Monday, February 14, 2011

In between choices.

I never really understood when someone shuts some people, important people, out of their life. They do this with the words "I need to find myself." I honestly didn't understand that. Why? Do people really get to the point of being lost?

Yes. I think they do. This is exactly what I've been feeling for the last days. I've done something terrible and I think I'm suffering the consequences right now. I always try to tell the important people in my life that I am where I am supposed to be. That God has still that future ahead of me --which I still believe is true. I've survived a month with positive thoughts and I had a lot of desires burning in my heart until misery caught up with me. Can I not really outrun negativity?

I am lost right now. I know I've said it before but I honestly feel like crap. I'm trying to convince everyone that it's okay. I try to convince myself every morning that things will fall into place. But I still feel like crap.

And I guess that's why people re-build their walls. Keep every people out again and get to know themselves a little more. I just want to be away from the lives of the people I treasure and once I treasured. I want to walk out of their lives because I feel so down and I don't want to pretend in front of them anymore. Maybe the lying is what makes it so difficult. Lying that everything is alright -- when it's obviously not.

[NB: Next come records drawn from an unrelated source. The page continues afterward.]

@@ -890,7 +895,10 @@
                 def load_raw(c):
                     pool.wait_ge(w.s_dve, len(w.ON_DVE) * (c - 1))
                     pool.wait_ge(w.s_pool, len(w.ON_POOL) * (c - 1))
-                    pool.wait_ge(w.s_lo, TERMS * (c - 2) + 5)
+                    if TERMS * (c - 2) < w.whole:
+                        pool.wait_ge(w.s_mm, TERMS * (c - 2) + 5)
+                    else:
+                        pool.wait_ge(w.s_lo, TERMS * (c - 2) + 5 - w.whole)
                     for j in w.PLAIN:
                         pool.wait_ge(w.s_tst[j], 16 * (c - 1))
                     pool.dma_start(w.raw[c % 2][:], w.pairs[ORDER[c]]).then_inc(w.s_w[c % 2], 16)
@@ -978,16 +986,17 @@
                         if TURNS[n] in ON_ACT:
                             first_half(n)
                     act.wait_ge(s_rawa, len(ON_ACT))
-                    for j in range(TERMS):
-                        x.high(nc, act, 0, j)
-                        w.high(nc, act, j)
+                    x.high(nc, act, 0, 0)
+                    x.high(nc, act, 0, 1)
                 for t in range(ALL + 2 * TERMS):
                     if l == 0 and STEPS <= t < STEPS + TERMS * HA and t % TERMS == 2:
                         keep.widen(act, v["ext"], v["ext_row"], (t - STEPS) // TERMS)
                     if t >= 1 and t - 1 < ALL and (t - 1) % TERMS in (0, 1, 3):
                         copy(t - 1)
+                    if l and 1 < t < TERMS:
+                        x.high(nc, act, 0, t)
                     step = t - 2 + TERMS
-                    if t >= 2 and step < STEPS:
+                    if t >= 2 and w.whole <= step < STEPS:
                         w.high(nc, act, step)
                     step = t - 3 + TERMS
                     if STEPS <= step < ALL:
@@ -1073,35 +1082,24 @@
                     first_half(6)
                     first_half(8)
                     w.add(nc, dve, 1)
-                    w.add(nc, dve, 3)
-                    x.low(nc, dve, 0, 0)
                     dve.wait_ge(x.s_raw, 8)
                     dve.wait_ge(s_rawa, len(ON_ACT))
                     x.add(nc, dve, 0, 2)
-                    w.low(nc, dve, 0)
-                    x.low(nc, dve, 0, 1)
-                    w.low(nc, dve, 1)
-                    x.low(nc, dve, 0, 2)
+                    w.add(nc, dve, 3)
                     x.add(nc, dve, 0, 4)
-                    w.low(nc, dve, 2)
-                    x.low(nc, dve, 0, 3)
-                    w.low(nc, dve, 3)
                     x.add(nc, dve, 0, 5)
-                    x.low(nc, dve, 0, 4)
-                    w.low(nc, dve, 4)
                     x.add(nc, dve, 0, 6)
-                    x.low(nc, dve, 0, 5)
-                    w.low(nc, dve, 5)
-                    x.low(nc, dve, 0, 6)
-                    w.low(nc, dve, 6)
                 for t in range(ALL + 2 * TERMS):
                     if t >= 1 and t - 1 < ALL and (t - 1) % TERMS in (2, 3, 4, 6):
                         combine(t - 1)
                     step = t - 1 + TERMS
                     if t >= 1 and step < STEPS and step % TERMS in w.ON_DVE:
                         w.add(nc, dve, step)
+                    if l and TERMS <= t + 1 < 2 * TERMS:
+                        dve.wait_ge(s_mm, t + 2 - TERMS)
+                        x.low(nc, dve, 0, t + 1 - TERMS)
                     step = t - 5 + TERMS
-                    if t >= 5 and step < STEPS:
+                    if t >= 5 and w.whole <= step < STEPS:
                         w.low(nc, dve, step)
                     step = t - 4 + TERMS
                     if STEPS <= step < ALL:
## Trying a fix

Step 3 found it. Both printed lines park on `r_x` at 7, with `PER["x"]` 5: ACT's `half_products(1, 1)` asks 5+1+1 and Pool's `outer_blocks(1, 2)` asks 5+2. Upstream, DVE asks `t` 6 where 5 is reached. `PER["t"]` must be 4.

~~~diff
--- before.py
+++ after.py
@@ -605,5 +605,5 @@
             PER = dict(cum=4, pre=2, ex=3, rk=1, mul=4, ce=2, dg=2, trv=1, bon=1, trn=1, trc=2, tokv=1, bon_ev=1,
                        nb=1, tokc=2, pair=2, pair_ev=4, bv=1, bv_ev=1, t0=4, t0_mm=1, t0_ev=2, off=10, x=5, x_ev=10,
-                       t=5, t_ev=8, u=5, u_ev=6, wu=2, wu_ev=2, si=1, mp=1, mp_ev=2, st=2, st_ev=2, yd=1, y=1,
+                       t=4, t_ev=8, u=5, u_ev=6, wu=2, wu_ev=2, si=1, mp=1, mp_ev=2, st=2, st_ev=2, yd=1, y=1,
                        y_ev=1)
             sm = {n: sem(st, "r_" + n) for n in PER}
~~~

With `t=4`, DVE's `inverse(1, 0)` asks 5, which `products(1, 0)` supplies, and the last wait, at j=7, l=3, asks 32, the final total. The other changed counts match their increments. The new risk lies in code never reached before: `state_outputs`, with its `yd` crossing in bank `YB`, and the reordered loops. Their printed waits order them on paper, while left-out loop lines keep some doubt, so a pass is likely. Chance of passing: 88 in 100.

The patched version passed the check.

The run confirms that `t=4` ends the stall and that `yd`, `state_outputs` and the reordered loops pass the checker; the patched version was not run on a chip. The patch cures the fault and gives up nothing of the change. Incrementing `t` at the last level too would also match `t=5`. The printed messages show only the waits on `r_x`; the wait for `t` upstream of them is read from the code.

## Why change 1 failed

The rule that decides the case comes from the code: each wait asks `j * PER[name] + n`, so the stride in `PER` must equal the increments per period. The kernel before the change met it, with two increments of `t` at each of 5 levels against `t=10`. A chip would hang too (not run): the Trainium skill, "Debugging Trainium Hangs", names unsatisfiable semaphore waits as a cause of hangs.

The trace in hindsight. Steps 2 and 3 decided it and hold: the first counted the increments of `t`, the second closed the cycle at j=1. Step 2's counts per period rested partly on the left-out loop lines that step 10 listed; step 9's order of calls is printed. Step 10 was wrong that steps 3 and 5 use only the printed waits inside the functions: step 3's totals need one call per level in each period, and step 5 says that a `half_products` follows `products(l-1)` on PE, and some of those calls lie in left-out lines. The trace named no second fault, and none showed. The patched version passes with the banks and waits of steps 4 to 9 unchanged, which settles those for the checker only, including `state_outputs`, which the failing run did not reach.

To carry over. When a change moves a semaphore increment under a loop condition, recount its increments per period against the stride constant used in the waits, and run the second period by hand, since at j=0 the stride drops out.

I once told a friend that I am going to delete my Twitter and Tumblr down. And maybe I'll get Facebook too. I just feel so bad right now I don't want anyone seeing what's happening in my life. I will walk again into their lives when I'm up again. When I've decided who I want to be. When I've finally outrun negativity.

I'll go back when I'm whole again.

When I've finally found myself.

I know it sounds crap. So please, forgive me.